DIRECTIONS -> Go through the records and extract every line with the word "leaves".

Dataset excerpts:
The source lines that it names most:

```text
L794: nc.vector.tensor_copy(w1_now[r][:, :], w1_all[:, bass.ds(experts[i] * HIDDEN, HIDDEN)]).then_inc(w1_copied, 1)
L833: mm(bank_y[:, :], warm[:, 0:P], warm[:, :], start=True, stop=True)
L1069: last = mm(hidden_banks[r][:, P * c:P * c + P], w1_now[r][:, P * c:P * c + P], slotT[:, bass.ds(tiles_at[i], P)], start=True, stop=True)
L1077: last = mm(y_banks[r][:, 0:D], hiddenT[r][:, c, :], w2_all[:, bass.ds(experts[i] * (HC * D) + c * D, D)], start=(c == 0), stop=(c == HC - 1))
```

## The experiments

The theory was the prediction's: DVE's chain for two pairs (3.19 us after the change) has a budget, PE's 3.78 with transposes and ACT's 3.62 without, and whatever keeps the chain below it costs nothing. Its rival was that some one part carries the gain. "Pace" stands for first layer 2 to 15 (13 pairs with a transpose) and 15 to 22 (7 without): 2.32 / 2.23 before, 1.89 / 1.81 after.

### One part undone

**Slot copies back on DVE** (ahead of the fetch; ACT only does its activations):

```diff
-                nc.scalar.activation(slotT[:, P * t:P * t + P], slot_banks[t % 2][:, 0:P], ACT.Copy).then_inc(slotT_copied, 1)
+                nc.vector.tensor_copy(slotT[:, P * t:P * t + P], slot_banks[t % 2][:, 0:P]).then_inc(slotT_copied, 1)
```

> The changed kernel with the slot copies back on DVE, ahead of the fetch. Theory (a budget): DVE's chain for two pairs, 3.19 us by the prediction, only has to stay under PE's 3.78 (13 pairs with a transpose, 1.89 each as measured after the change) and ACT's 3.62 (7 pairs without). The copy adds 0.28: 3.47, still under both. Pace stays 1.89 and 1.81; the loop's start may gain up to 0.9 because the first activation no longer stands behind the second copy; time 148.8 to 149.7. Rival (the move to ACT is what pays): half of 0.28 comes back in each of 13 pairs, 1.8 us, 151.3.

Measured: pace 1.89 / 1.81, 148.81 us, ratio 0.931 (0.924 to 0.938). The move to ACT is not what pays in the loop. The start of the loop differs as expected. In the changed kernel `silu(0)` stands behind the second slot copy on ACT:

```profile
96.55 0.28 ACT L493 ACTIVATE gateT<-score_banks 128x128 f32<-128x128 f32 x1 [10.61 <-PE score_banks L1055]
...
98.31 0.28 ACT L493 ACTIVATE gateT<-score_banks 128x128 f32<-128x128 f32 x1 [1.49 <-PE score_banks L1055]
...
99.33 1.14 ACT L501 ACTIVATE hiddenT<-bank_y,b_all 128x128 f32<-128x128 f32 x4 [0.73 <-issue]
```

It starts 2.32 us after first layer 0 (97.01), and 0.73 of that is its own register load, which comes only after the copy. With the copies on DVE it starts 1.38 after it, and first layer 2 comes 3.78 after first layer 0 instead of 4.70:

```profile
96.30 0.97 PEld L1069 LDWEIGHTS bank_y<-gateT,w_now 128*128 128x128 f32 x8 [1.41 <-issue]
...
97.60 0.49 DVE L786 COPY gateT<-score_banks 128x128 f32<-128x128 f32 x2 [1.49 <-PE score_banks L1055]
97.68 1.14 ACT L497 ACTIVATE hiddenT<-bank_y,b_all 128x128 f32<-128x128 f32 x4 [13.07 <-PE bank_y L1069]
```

* * *

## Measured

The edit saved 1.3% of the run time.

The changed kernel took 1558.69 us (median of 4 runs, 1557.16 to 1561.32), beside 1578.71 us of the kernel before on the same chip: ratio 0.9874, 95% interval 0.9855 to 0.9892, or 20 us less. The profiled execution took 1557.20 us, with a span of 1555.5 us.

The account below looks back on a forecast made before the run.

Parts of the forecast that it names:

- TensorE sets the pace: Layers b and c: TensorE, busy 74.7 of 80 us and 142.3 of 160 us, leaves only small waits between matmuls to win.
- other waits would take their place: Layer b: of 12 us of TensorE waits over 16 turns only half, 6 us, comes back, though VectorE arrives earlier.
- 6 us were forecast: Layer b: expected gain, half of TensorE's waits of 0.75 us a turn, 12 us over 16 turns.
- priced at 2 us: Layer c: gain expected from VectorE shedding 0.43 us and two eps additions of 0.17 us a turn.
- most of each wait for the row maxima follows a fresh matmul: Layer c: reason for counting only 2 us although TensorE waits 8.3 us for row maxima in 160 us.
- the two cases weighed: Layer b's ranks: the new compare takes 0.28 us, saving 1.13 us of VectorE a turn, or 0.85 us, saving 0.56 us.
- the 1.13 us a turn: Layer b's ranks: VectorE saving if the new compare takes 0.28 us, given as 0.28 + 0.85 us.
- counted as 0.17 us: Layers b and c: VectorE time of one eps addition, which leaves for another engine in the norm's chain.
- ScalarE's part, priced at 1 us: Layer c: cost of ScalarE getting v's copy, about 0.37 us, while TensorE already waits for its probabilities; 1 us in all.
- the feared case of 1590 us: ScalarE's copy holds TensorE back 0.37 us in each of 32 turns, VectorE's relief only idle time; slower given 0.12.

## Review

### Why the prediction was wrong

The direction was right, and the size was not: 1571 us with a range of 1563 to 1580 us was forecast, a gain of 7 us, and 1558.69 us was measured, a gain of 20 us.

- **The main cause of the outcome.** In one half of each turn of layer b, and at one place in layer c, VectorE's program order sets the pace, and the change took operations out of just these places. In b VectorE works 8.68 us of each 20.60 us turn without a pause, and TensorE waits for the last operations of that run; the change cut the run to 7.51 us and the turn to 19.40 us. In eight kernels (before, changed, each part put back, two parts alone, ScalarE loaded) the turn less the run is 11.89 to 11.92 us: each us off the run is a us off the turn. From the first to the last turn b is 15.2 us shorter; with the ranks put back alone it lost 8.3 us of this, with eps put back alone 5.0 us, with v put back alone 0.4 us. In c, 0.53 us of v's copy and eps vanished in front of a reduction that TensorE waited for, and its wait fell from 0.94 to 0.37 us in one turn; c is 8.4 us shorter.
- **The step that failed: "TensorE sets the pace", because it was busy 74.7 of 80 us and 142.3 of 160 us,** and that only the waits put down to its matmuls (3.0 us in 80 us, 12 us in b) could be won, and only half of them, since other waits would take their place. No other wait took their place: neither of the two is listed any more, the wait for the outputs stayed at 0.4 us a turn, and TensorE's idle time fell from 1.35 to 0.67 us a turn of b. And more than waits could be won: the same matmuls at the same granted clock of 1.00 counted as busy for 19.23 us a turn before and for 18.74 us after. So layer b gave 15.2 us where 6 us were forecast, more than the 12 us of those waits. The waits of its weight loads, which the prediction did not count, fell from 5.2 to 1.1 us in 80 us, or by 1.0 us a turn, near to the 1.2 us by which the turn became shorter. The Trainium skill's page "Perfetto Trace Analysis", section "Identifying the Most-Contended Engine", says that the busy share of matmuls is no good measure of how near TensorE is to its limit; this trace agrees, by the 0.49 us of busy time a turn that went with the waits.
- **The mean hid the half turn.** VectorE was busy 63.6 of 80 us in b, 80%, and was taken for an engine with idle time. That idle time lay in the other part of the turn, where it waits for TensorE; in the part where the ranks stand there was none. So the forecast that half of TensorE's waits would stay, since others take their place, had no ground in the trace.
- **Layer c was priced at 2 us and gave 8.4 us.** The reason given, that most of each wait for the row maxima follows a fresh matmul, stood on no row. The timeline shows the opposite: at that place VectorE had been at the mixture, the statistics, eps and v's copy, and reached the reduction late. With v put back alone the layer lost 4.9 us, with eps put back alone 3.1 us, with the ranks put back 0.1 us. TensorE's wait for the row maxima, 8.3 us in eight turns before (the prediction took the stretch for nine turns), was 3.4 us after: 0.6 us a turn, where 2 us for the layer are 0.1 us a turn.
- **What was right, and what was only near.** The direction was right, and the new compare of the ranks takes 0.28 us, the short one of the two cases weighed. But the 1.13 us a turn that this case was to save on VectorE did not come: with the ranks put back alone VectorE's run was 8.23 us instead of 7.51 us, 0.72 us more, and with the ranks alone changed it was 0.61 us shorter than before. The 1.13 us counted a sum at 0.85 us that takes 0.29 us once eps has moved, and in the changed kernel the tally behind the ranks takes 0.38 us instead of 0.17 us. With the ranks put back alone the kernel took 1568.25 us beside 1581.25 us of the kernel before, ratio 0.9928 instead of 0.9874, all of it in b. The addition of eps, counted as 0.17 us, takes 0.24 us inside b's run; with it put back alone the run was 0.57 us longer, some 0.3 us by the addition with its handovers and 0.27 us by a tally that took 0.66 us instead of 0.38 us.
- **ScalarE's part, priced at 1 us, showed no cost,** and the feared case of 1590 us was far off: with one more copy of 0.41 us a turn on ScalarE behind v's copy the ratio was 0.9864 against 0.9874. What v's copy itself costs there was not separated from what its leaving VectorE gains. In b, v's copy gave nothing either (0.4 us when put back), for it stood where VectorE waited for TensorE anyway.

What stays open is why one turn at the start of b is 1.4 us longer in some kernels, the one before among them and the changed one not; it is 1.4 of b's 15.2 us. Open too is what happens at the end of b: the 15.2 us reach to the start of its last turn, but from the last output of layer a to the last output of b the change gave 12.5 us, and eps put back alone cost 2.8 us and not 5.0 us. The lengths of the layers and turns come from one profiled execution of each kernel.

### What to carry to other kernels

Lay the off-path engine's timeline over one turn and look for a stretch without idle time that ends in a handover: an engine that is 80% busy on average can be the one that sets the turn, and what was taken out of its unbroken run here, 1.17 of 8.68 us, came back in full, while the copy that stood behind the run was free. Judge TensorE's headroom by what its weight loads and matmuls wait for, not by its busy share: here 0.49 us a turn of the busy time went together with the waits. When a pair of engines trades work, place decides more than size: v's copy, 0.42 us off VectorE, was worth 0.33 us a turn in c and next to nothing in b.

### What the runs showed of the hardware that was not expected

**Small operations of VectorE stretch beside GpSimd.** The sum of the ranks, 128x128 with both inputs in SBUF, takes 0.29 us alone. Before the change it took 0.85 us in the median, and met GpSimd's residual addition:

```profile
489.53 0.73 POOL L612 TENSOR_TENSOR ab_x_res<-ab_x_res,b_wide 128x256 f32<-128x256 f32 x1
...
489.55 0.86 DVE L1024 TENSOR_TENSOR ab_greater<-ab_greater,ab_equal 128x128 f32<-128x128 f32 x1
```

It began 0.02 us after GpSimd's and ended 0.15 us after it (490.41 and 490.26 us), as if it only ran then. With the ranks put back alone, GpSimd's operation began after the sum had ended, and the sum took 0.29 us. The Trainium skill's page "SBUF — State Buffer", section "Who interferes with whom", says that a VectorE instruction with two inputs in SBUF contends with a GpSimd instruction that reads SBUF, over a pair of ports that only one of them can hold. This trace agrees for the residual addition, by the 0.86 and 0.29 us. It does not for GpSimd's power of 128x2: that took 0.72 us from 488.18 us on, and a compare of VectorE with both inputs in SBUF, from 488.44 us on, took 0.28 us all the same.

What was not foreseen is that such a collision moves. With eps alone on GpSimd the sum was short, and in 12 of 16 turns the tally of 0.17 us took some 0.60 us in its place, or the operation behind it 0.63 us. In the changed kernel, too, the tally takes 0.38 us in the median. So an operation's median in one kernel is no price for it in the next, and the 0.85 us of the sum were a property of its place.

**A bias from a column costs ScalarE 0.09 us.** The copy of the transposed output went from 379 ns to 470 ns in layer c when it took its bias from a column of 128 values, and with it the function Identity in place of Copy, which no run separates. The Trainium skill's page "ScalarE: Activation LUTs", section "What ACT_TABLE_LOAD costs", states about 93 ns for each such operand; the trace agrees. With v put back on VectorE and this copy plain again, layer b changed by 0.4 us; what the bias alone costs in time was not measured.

REPLY ->
- TensorE sets the pace: Layers b and c: TensorE, busy 74.7 of 80 us and 142.3 of 160 us, leaves only small waits between matmuls to win.
- counted as 0.17 us: Layers b and c: VectorE time of one eps addition, which leaves for another engine in the norm's chain.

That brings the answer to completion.